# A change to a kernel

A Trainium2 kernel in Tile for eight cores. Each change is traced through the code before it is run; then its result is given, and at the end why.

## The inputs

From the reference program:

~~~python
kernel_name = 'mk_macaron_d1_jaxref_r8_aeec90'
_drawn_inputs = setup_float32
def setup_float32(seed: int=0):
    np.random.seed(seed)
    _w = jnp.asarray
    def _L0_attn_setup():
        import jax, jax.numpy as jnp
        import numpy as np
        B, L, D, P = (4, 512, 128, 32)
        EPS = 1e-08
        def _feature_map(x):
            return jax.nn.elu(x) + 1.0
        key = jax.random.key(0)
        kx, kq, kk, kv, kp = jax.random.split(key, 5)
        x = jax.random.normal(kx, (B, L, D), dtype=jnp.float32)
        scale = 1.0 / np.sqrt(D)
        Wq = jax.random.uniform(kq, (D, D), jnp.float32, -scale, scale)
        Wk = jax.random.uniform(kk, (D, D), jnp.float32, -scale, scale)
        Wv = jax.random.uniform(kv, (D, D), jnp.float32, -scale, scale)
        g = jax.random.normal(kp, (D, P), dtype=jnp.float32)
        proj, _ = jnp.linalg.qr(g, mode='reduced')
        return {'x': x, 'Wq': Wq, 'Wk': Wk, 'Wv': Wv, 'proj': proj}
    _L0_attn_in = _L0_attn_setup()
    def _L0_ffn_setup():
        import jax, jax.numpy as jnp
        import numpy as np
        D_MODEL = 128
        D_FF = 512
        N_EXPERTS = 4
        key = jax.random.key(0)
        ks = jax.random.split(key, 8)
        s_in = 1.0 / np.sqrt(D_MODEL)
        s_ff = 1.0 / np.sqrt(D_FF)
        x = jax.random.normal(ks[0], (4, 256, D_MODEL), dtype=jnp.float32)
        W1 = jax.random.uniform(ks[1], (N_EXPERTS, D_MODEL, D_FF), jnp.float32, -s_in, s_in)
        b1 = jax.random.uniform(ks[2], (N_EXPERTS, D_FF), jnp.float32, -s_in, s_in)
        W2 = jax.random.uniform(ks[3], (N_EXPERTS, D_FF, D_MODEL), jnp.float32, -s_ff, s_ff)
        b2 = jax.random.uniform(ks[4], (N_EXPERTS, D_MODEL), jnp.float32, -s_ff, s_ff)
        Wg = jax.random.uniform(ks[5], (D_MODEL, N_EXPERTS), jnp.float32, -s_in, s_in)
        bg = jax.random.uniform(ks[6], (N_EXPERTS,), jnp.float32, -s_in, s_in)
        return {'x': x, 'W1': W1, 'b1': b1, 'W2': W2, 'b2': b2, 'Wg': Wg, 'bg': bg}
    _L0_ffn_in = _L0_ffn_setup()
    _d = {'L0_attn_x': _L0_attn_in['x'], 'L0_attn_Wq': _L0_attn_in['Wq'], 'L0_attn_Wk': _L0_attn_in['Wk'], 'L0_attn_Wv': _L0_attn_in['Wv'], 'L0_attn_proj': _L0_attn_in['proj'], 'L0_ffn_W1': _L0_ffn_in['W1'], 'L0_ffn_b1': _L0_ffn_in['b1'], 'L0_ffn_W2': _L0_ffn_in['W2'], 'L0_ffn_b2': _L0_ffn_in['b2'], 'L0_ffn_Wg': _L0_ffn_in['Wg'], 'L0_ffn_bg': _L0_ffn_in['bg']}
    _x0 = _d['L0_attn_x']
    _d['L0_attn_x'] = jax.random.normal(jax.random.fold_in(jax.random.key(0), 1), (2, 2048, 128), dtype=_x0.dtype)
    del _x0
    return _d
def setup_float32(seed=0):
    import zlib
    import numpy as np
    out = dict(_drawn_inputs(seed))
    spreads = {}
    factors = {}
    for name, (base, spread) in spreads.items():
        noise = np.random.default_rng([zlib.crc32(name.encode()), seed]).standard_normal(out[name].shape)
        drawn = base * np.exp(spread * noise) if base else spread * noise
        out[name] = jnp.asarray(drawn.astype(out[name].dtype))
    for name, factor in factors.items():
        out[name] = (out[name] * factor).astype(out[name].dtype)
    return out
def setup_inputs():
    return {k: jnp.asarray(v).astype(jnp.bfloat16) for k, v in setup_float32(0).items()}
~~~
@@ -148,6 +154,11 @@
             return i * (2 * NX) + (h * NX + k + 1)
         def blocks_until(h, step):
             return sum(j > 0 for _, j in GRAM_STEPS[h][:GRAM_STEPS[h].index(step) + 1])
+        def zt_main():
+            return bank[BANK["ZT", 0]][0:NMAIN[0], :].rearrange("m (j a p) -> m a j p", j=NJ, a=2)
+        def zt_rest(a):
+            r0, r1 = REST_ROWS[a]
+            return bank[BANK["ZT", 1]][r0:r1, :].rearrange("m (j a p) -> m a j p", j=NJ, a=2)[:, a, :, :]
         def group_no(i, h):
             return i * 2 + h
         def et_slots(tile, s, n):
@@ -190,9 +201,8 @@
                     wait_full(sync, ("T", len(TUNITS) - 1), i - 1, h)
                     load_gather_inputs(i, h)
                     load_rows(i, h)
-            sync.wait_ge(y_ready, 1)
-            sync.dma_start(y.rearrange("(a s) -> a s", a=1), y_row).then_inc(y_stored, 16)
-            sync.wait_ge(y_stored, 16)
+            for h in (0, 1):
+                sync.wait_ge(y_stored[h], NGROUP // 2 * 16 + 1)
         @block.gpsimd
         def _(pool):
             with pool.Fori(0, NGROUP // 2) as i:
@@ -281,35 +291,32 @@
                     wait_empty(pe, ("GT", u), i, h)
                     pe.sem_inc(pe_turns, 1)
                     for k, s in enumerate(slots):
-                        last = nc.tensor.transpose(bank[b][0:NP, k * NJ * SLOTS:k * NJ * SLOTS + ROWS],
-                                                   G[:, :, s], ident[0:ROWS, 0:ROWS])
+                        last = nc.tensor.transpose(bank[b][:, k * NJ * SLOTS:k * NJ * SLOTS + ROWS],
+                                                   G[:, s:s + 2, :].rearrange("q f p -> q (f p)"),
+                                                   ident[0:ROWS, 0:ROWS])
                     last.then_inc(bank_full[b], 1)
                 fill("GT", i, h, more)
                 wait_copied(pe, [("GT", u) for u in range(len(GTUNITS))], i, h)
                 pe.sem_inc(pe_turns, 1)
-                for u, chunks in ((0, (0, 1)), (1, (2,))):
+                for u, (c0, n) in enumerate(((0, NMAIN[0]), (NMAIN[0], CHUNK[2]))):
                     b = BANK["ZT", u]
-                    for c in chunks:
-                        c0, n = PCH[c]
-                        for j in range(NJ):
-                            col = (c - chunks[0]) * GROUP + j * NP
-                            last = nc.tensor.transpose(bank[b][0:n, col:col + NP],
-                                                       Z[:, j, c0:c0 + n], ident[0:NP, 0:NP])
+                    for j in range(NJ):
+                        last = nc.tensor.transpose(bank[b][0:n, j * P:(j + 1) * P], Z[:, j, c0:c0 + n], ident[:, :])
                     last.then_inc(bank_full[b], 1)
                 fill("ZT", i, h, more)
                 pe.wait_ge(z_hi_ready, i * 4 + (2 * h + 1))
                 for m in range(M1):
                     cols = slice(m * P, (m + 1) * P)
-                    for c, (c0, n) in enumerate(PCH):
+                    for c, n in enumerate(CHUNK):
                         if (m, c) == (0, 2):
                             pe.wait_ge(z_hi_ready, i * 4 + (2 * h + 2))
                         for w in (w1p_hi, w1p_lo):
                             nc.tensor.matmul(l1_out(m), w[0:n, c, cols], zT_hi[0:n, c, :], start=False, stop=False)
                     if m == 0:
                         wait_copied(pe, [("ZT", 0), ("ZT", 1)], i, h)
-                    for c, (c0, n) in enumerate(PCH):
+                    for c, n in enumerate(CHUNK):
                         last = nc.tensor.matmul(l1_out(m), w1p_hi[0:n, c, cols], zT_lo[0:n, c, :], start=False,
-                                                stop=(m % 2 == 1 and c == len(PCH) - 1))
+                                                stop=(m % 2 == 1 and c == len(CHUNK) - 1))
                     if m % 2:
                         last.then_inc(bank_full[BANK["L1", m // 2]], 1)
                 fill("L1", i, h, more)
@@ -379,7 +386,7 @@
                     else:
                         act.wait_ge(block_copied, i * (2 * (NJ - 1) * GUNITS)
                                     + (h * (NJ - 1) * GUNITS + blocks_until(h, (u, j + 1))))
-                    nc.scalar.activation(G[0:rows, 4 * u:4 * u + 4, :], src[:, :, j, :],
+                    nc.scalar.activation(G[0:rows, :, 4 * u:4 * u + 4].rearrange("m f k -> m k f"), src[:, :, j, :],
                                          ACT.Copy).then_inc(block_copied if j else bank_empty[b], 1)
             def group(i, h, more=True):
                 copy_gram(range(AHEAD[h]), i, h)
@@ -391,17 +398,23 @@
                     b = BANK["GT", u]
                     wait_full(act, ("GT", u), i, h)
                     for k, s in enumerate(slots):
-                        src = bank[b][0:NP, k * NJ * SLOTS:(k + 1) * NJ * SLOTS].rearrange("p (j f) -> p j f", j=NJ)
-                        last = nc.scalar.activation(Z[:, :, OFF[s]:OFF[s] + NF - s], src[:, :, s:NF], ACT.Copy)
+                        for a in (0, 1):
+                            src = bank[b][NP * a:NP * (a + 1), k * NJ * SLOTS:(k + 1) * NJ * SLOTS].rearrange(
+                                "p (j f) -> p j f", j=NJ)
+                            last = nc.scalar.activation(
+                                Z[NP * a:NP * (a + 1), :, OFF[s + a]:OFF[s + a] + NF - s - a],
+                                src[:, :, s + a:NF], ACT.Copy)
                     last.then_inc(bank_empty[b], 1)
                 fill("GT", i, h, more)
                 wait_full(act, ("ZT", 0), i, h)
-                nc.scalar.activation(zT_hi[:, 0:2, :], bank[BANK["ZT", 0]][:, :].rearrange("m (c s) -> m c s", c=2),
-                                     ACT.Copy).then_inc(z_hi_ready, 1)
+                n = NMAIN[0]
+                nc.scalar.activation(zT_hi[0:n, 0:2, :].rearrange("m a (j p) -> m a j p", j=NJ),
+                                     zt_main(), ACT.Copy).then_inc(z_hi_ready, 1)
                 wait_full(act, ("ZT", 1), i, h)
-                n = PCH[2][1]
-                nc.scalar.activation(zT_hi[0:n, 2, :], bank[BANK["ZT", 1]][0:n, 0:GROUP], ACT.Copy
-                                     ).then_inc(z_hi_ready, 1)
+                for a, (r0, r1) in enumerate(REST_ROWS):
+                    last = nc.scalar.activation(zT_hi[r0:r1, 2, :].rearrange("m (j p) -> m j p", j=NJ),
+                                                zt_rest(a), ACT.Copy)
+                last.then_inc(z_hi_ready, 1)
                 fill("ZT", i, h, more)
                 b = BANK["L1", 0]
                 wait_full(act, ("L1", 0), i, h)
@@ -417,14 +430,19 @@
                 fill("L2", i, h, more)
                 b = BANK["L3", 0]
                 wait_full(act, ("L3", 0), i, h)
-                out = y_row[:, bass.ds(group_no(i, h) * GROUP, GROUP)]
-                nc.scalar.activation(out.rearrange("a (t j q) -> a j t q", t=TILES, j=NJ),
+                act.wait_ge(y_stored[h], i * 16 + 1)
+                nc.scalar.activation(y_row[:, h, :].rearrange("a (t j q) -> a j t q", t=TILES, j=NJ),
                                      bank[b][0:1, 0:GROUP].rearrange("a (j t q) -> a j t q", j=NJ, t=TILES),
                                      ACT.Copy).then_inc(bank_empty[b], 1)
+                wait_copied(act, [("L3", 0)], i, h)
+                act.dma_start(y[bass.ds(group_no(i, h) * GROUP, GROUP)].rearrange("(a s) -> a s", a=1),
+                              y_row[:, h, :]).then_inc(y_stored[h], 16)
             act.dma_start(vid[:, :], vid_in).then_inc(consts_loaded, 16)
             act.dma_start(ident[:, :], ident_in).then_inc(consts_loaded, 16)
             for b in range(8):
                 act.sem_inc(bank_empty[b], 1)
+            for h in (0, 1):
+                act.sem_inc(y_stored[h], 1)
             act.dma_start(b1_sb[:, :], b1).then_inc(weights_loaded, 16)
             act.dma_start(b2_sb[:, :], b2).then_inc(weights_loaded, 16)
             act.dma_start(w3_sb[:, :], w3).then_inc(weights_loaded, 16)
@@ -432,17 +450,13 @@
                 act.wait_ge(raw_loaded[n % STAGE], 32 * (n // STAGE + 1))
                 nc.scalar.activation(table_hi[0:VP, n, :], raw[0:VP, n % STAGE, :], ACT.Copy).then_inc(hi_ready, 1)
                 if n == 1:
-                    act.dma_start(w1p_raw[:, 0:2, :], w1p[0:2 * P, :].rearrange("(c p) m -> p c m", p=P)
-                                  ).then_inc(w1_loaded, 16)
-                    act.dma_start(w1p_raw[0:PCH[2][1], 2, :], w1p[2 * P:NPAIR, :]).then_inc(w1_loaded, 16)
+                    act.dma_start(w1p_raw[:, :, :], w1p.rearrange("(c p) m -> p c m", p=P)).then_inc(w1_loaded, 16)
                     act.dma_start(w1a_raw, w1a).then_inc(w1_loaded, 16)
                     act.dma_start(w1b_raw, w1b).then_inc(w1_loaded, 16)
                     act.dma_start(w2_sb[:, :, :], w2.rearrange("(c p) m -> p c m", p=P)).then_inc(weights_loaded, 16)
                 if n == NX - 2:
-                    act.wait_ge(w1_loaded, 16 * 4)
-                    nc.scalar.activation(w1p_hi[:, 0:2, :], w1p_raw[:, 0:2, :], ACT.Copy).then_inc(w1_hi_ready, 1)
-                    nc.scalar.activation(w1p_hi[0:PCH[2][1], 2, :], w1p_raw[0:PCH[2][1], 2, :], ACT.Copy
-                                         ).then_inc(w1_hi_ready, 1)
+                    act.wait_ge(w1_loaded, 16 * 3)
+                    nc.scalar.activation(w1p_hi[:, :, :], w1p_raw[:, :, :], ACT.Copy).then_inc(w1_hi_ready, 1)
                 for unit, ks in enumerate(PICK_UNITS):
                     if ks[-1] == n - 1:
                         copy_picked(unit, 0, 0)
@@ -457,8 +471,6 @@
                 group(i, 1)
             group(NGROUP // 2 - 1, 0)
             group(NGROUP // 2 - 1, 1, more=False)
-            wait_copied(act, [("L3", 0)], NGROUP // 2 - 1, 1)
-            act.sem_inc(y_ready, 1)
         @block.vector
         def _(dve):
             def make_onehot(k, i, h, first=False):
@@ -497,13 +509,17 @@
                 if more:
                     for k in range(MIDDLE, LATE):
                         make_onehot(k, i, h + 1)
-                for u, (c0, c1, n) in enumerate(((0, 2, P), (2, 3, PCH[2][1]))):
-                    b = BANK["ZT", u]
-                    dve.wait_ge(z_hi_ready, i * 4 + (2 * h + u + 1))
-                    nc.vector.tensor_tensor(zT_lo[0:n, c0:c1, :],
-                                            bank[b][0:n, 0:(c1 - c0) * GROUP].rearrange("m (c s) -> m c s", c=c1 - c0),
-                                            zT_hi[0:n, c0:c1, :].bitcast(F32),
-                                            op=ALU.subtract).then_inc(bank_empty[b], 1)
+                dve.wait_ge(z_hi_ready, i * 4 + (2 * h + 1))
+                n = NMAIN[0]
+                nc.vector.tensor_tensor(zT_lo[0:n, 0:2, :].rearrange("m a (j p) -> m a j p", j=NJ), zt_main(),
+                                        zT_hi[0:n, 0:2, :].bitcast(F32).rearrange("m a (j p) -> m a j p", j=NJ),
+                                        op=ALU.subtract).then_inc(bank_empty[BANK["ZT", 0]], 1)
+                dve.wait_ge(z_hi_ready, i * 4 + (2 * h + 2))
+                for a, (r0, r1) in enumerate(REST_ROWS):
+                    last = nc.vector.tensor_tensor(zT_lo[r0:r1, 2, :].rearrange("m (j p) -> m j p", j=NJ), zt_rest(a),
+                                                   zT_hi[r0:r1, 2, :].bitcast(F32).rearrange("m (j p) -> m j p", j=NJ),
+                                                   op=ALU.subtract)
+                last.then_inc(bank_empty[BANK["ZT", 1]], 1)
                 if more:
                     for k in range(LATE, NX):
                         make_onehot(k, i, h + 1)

........

§ TO DO
Starting with the first line of the entries and ending with the line that has "scale = 1.0 / np.sqrt(D)", copy each line exactly and add nothing.

§ OUTPUT OF THE TASK
# A change to a kernel

A Trainium2 kernel in Tile for eight cores. Each change is traced through the code before it is run; then its result is given, and at the end why.

## The inputs

From the reference program:

~~~python
kernel_name = 'mk_macaron_d1_jaxref_r8_aeec90'
_drawn_inputs = setup_float32
def setup_float32(seed: int=0):
    np.random.seed(seed)
    _w = jnp.asarray
    def _L0_attn_setup():
        import jax, jax.numpy as jnp
        import numpy as np
        B, L, D, P = (4, 512, 128, 32)
        EPS = 1e-08
        def _feature_map(x):
            return jax.nn.elu(x) + 1.0
        key = jax.random.key(0)
        kx, kq, kk, kv, kp = jax.random.split(key, 5)
        x = jax.random.normal(kx, (B, L, D), dtype=jnp.float32)
        scale = 1.0 / np.sqrt(D)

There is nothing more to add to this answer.